> Task
Transcribe only the lines of the listing below from the one holding "what | value |" through the one holding "MB, 8.39 MB |", inclusive, without any change.

> Supplied records
________________________
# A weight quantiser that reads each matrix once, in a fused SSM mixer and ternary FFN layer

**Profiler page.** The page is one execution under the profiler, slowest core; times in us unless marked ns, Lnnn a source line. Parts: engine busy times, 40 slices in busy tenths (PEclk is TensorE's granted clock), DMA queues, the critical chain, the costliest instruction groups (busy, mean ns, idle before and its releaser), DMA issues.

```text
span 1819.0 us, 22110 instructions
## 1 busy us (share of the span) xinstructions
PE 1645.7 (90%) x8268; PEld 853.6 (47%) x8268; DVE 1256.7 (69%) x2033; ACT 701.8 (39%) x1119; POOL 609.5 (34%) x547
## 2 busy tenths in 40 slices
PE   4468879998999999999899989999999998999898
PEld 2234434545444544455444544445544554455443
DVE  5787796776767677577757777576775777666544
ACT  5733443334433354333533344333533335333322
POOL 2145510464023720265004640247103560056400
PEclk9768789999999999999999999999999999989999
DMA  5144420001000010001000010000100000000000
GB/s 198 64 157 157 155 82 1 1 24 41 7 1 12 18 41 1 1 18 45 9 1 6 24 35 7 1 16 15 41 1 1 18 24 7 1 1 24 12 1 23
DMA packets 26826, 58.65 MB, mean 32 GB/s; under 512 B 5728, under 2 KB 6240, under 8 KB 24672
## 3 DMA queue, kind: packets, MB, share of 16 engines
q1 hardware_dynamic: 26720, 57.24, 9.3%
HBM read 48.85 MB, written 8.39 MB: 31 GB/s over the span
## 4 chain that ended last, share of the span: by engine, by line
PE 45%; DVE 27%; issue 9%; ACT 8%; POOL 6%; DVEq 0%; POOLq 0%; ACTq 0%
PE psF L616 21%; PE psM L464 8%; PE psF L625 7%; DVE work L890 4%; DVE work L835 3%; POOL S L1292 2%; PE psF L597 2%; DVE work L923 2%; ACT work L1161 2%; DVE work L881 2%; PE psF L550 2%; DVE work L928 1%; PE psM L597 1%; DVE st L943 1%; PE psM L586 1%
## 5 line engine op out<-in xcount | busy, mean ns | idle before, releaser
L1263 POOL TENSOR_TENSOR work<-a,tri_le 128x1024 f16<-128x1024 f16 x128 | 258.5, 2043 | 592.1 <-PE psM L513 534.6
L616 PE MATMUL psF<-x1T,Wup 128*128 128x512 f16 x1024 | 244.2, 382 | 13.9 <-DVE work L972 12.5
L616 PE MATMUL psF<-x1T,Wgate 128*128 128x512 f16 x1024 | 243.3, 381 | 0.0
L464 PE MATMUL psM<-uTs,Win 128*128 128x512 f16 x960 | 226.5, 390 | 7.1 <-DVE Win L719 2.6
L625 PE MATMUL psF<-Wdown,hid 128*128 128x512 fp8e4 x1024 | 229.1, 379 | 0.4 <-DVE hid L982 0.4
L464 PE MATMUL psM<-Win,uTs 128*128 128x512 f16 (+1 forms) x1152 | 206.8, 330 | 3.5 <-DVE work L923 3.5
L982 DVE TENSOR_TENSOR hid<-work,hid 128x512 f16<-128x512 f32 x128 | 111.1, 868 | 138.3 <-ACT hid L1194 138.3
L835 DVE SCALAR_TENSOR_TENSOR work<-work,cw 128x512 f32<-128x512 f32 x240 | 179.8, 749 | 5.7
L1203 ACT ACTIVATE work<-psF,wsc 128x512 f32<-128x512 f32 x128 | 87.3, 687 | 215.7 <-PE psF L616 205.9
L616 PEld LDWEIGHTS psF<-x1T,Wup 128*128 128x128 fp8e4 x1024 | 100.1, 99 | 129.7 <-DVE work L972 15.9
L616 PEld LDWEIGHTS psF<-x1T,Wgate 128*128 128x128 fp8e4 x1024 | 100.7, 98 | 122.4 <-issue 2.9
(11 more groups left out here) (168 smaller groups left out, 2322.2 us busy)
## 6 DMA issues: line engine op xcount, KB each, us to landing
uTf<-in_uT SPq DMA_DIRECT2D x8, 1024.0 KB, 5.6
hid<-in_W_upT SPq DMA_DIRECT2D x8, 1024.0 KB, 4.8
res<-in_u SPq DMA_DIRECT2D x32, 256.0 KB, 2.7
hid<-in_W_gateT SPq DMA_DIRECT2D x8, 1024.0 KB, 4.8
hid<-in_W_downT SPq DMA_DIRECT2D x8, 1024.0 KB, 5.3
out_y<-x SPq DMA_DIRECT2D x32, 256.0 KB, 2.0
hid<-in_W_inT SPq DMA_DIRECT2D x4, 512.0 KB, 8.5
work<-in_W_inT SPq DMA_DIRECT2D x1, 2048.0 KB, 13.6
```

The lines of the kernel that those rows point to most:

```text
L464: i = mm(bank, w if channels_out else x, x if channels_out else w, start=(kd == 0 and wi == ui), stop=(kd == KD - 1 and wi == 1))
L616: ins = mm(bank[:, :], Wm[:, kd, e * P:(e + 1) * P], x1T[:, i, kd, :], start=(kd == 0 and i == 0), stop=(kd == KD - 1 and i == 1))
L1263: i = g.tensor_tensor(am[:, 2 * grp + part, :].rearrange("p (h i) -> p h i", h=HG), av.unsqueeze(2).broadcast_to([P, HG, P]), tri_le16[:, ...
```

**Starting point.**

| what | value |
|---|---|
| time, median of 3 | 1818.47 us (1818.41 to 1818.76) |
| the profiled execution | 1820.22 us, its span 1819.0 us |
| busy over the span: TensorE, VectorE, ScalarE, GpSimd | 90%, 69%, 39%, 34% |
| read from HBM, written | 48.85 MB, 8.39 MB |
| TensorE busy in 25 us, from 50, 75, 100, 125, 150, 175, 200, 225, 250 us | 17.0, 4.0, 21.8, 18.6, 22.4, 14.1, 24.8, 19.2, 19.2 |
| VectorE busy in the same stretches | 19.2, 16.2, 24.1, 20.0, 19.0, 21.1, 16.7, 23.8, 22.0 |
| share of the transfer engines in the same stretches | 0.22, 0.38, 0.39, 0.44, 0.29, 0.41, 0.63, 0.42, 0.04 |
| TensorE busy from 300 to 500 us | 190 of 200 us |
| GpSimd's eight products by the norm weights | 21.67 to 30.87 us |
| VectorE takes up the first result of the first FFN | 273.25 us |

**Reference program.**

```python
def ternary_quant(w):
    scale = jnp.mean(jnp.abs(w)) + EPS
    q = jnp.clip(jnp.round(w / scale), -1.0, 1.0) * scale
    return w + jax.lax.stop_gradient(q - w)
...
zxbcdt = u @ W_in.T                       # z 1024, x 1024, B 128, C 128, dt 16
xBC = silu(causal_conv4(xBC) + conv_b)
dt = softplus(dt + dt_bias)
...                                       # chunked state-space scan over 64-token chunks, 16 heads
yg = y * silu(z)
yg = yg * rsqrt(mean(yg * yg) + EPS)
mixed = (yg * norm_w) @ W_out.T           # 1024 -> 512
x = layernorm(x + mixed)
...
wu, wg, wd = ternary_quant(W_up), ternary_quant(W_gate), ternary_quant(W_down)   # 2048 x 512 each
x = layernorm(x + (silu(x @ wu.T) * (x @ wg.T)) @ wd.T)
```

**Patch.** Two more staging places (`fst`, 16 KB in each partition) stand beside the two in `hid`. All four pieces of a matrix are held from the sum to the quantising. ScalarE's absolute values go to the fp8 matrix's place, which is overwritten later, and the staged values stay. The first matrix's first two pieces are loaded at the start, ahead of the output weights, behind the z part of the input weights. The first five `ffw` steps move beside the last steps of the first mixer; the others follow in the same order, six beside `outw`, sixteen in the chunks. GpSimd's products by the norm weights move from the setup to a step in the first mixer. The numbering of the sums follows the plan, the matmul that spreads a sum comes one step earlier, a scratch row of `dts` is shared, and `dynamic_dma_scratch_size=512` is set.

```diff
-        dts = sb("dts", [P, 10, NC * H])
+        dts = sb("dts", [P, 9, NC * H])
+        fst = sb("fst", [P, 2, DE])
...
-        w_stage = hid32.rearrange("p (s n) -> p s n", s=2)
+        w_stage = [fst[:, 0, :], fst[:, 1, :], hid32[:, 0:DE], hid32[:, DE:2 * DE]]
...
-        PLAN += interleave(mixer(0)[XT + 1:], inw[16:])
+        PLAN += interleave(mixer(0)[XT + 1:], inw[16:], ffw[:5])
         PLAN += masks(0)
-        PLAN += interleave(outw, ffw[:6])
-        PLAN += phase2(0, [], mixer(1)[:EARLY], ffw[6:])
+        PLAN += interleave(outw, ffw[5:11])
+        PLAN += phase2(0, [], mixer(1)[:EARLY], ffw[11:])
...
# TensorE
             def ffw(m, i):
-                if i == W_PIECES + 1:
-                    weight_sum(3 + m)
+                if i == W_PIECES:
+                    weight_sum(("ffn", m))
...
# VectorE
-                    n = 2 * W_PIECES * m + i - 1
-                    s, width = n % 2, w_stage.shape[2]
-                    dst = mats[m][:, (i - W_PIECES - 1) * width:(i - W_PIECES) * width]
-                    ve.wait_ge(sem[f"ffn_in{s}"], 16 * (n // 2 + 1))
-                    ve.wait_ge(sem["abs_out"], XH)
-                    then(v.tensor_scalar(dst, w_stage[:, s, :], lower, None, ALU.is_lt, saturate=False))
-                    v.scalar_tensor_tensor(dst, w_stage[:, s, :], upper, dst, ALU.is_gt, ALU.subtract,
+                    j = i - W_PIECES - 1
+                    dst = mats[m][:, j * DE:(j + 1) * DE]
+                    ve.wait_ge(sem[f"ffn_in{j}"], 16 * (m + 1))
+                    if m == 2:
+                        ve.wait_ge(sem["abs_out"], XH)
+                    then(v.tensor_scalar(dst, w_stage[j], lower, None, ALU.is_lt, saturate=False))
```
________________________
> Final answer
| what | value |
|---|---|
| time, median of 3 | 1818.47 us (1818.41 to 1818.76) |
| the profiled execution | 1820.22 us, its span 1819.0 us |
| busy over the span: TensorE, VectorE, ScalarE, GpSimd | 90%, 69%, 39%, 34% |
| read from HBM, written | 48.85 MB, 8.39 MB |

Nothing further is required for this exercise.